INSTRUCTIONS FOR THE TASK => Every line from the one containing "- One tile less, 4.5" to the one containing "in the sum." in the records below, both included, must be set down exactly, and no other line.

AVAILABLE DATA =>

============

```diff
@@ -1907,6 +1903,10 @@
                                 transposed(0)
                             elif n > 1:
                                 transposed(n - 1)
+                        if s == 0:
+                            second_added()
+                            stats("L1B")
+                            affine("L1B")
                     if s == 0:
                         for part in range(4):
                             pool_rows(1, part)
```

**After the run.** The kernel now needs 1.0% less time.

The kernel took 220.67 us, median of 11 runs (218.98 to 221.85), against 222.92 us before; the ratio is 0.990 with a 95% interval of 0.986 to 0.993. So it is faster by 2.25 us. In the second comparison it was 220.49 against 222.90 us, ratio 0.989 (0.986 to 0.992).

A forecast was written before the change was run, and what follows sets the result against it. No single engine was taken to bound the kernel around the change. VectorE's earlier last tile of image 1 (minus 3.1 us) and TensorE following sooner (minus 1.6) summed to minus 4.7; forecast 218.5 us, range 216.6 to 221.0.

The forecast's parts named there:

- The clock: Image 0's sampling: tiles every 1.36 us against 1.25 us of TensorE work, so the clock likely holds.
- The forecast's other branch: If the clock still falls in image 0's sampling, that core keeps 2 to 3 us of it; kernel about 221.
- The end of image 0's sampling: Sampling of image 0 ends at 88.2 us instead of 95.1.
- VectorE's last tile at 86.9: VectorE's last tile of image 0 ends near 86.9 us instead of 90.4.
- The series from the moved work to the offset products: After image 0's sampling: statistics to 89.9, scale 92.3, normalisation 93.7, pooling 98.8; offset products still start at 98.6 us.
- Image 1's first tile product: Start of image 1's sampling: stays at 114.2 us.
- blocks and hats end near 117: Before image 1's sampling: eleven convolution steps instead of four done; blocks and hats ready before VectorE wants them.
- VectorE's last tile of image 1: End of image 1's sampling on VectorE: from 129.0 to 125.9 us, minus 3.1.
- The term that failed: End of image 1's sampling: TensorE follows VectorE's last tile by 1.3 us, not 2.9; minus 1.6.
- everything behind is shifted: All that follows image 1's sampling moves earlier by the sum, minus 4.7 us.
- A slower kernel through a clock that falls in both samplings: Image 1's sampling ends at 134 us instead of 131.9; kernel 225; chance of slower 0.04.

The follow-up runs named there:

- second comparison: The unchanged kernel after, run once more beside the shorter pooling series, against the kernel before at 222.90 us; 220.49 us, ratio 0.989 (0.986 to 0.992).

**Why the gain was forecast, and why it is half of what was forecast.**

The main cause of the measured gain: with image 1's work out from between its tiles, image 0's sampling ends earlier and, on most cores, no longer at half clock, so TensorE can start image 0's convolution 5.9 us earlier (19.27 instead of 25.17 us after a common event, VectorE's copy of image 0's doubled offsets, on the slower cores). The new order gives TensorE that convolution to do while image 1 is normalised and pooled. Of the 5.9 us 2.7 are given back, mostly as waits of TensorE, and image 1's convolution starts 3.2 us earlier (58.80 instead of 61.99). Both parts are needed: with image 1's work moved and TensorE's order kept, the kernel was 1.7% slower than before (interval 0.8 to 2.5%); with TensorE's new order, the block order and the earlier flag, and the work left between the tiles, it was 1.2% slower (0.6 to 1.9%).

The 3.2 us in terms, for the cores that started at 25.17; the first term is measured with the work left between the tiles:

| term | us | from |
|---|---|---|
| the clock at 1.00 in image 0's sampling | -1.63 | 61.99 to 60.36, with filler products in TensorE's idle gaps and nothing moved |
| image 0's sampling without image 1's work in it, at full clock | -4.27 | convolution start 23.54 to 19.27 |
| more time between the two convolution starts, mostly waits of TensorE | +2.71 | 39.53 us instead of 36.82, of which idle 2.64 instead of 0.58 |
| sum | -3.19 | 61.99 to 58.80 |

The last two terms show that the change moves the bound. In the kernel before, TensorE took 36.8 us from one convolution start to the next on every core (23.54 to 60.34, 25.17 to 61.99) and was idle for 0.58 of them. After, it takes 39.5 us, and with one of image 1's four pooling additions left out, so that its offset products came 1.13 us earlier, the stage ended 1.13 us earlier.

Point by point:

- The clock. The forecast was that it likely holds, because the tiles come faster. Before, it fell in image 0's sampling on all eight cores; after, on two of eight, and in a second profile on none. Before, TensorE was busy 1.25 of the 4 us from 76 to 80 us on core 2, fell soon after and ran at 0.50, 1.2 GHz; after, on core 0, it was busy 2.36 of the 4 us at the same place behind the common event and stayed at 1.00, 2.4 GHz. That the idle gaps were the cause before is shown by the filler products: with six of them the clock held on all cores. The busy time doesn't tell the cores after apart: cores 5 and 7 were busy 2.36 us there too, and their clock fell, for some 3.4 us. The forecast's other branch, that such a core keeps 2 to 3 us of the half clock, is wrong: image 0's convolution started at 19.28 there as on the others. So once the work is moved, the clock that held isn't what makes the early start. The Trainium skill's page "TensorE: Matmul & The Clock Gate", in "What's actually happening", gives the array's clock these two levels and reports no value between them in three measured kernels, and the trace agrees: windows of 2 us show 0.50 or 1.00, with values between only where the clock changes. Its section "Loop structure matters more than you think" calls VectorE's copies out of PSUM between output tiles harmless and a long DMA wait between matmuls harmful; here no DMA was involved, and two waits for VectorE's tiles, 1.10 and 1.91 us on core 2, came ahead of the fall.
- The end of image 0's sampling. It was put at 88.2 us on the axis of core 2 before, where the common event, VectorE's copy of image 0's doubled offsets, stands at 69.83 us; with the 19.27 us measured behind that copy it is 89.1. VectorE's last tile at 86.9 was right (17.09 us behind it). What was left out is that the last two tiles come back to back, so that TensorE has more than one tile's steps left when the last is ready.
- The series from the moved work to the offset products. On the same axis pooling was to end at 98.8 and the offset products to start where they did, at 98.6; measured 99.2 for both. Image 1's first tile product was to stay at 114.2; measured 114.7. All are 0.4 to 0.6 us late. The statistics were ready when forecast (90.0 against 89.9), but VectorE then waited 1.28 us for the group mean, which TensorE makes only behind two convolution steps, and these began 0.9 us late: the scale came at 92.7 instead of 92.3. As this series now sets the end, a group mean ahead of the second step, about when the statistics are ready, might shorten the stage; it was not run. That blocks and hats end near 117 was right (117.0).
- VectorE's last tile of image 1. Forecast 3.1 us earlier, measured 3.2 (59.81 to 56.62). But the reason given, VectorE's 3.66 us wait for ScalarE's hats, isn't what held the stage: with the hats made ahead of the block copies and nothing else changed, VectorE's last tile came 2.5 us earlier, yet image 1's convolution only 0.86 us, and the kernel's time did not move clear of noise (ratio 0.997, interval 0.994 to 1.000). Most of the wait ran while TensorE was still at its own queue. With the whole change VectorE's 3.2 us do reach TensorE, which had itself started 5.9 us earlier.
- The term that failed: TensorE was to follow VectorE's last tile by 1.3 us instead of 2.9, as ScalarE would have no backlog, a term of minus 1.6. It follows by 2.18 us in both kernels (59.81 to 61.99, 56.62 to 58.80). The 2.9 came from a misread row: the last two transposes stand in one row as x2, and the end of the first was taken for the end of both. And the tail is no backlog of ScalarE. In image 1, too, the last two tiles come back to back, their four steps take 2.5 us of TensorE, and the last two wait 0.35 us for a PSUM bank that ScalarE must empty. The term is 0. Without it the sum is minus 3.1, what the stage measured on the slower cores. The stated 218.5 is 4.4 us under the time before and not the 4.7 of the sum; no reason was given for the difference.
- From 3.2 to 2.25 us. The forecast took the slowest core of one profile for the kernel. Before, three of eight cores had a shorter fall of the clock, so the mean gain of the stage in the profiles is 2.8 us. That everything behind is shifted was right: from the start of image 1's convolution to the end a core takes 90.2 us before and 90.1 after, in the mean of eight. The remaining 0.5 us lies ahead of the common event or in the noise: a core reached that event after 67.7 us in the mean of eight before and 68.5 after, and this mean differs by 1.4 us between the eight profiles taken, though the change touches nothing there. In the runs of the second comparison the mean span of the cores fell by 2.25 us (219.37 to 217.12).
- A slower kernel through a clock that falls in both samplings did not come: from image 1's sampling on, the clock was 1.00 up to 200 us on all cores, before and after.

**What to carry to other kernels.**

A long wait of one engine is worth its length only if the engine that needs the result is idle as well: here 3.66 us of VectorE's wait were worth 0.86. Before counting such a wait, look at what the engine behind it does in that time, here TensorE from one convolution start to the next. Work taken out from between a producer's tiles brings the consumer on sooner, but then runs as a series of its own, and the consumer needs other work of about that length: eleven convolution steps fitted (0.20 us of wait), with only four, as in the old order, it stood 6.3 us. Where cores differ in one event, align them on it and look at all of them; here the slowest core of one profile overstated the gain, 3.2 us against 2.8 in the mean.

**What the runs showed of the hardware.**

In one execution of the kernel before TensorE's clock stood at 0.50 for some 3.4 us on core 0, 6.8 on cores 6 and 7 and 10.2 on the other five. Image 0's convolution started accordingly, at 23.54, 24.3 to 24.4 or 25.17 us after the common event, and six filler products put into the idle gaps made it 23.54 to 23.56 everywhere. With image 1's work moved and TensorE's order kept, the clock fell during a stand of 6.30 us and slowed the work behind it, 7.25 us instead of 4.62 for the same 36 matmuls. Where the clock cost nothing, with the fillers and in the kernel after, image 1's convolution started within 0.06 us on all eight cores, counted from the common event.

============

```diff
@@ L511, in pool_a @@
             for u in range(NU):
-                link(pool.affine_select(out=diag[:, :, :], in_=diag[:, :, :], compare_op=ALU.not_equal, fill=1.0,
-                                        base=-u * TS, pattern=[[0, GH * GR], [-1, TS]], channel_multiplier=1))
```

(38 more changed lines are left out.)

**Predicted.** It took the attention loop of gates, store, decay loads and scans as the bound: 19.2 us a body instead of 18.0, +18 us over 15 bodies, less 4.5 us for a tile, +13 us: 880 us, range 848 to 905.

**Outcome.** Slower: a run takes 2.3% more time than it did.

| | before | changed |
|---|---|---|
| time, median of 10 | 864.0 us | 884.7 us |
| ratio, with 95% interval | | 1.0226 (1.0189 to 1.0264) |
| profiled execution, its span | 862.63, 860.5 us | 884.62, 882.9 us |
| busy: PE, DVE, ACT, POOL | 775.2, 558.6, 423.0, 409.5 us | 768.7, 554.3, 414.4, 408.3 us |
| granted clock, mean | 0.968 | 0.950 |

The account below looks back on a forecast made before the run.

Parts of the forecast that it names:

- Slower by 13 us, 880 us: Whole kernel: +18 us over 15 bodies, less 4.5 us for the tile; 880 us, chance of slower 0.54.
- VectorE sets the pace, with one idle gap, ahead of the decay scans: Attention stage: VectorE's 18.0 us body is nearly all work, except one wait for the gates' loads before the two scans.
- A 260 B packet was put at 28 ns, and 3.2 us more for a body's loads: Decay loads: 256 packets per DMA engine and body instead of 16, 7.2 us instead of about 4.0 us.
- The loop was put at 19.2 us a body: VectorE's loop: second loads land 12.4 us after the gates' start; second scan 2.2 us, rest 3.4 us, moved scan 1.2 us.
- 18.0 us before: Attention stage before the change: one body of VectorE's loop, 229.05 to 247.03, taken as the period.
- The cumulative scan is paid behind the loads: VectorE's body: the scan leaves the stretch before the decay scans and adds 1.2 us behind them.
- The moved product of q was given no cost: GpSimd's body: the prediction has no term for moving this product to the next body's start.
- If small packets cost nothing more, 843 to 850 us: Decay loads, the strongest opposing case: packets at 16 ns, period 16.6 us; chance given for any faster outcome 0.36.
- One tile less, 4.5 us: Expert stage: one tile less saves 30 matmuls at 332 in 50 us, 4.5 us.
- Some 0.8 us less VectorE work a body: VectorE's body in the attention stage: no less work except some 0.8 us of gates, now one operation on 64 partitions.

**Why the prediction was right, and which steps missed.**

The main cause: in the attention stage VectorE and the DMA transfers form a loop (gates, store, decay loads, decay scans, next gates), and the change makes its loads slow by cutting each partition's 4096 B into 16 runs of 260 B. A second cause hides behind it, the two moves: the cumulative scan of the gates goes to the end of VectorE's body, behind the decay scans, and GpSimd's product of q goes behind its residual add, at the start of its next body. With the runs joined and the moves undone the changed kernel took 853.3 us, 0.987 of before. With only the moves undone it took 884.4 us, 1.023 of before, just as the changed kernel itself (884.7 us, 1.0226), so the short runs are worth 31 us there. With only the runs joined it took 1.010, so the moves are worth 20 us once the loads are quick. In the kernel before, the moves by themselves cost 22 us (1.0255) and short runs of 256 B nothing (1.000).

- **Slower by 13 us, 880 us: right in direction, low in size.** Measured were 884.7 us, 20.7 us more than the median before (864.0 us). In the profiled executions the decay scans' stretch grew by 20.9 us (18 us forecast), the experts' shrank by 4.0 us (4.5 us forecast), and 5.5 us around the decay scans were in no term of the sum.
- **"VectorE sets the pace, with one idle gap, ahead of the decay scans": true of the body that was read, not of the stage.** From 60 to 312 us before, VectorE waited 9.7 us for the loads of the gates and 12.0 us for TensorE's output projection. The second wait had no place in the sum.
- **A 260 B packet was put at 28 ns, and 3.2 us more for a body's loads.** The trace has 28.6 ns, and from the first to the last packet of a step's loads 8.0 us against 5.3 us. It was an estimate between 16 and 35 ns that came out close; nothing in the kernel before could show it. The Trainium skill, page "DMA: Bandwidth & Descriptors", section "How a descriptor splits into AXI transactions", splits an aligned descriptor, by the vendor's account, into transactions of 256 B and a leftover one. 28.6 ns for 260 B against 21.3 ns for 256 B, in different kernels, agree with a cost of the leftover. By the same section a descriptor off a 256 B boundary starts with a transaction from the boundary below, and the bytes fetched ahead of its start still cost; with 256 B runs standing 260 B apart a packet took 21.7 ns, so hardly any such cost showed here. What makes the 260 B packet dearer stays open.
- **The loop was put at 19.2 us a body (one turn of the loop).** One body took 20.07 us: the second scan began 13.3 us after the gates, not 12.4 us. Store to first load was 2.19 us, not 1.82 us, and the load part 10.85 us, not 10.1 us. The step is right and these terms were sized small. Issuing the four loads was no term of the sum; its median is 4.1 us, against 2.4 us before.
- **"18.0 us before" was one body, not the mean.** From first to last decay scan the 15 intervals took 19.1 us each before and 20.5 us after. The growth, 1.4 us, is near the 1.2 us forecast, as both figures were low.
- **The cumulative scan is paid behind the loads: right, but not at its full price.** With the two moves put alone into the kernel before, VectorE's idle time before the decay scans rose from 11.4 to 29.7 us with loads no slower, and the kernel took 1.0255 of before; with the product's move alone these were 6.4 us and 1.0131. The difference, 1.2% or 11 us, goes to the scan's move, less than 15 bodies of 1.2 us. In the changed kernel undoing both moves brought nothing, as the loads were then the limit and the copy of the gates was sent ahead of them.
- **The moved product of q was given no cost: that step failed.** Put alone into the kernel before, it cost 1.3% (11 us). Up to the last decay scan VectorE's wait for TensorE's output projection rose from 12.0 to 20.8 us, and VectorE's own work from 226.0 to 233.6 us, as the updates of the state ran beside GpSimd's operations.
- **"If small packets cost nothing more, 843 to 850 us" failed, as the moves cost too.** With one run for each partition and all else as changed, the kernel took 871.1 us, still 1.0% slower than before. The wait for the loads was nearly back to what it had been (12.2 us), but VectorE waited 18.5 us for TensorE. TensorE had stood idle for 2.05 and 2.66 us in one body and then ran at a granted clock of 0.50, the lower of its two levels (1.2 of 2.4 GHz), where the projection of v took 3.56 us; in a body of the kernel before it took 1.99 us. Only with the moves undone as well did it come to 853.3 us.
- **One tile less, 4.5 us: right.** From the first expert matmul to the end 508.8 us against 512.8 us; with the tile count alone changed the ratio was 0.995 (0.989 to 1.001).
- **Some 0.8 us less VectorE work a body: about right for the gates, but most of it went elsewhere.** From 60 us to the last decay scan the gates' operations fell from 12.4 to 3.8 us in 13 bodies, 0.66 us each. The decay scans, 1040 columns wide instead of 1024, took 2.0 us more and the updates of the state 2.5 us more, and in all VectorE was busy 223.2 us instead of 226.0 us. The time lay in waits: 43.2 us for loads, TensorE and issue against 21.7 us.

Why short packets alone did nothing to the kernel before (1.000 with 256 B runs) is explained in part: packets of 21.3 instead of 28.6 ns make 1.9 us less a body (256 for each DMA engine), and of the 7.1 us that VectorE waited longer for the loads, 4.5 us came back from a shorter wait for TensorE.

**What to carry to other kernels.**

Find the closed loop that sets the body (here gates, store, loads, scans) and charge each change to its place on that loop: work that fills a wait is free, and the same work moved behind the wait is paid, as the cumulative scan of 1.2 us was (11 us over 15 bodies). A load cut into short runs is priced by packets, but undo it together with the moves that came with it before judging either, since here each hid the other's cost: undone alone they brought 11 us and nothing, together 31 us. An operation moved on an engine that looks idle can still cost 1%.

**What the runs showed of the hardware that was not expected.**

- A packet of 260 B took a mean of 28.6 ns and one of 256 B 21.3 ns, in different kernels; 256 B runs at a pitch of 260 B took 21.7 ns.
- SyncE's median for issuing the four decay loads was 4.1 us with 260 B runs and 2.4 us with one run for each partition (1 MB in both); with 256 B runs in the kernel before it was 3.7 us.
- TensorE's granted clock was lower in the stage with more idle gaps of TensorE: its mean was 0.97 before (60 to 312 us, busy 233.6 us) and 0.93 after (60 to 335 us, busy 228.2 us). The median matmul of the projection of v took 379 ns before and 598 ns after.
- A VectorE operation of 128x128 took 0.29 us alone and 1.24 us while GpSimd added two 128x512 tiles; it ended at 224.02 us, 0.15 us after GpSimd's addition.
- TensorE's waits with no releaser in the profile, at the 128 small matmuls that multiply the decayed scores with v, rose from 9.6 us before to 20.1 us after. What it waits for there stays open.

============

TASK SOLUTION =>
- One tile less, 4.5 us: Expert stage: one tile less saves 30 matmuls at 332 in 50 us, 4.5 us.
- Some 0.8 us less VectorE work a body: VectorE's body in the attention stage: no less work except some 0.8 us of gates, now one operation on 64 partitions.

**Why the prediction was right, and which steps missed.**

The main cause: in the attention stage VectorE and the DMA transfers form a loop (gates, store, decay loads, decay scans, next gates), and the change makes its loads slow by cutting each partition's 4096 B into 16 runs of 260 B. A second cause hides behind it, the two moves: the cumulative scan of the gates goes to the end of VectorE's body, behind the decay scans, and GpSimd's product of q goes behind its residual add, at the start of its next body. With the runs joined and the moves undone the changed kernel took 853.3 us, 0.987 of before. With only the moves undone it took 884.4 us, 1.023 of before, just as the changed kernel itself (884.7 us, 1.0226), so the short runs are worth 31 us there. With only the runs joined it took 1.010, so the moves are worth 20 us once the loads are quick. In the kernel before, the moves by themselves cost 22 us (1.0255) and short runs of 256 B nothing (1.000).

- **Slower by 13 us, 880 us: right in direction, low in size.** Measured were 884.7 us, 20.7 us more than the median before (864.0 us). In the profiled executions the decay scans' stretch grew by 20.9 us (18 us forecast), the experts' shrank by 4.0 us (4.5 us forecast), and 5.5 us around the decay scans were in no term of the sum.
- **"VectorE sets the pace, with one idle gap, ahead of the decay scans": true of the body that was read, not of the stage.** From 60 to 312 us before, VectorE waited 9.7 us for the loads of the gates and 12.0 us for TensorE's output projection. The second wait had no place in the sum.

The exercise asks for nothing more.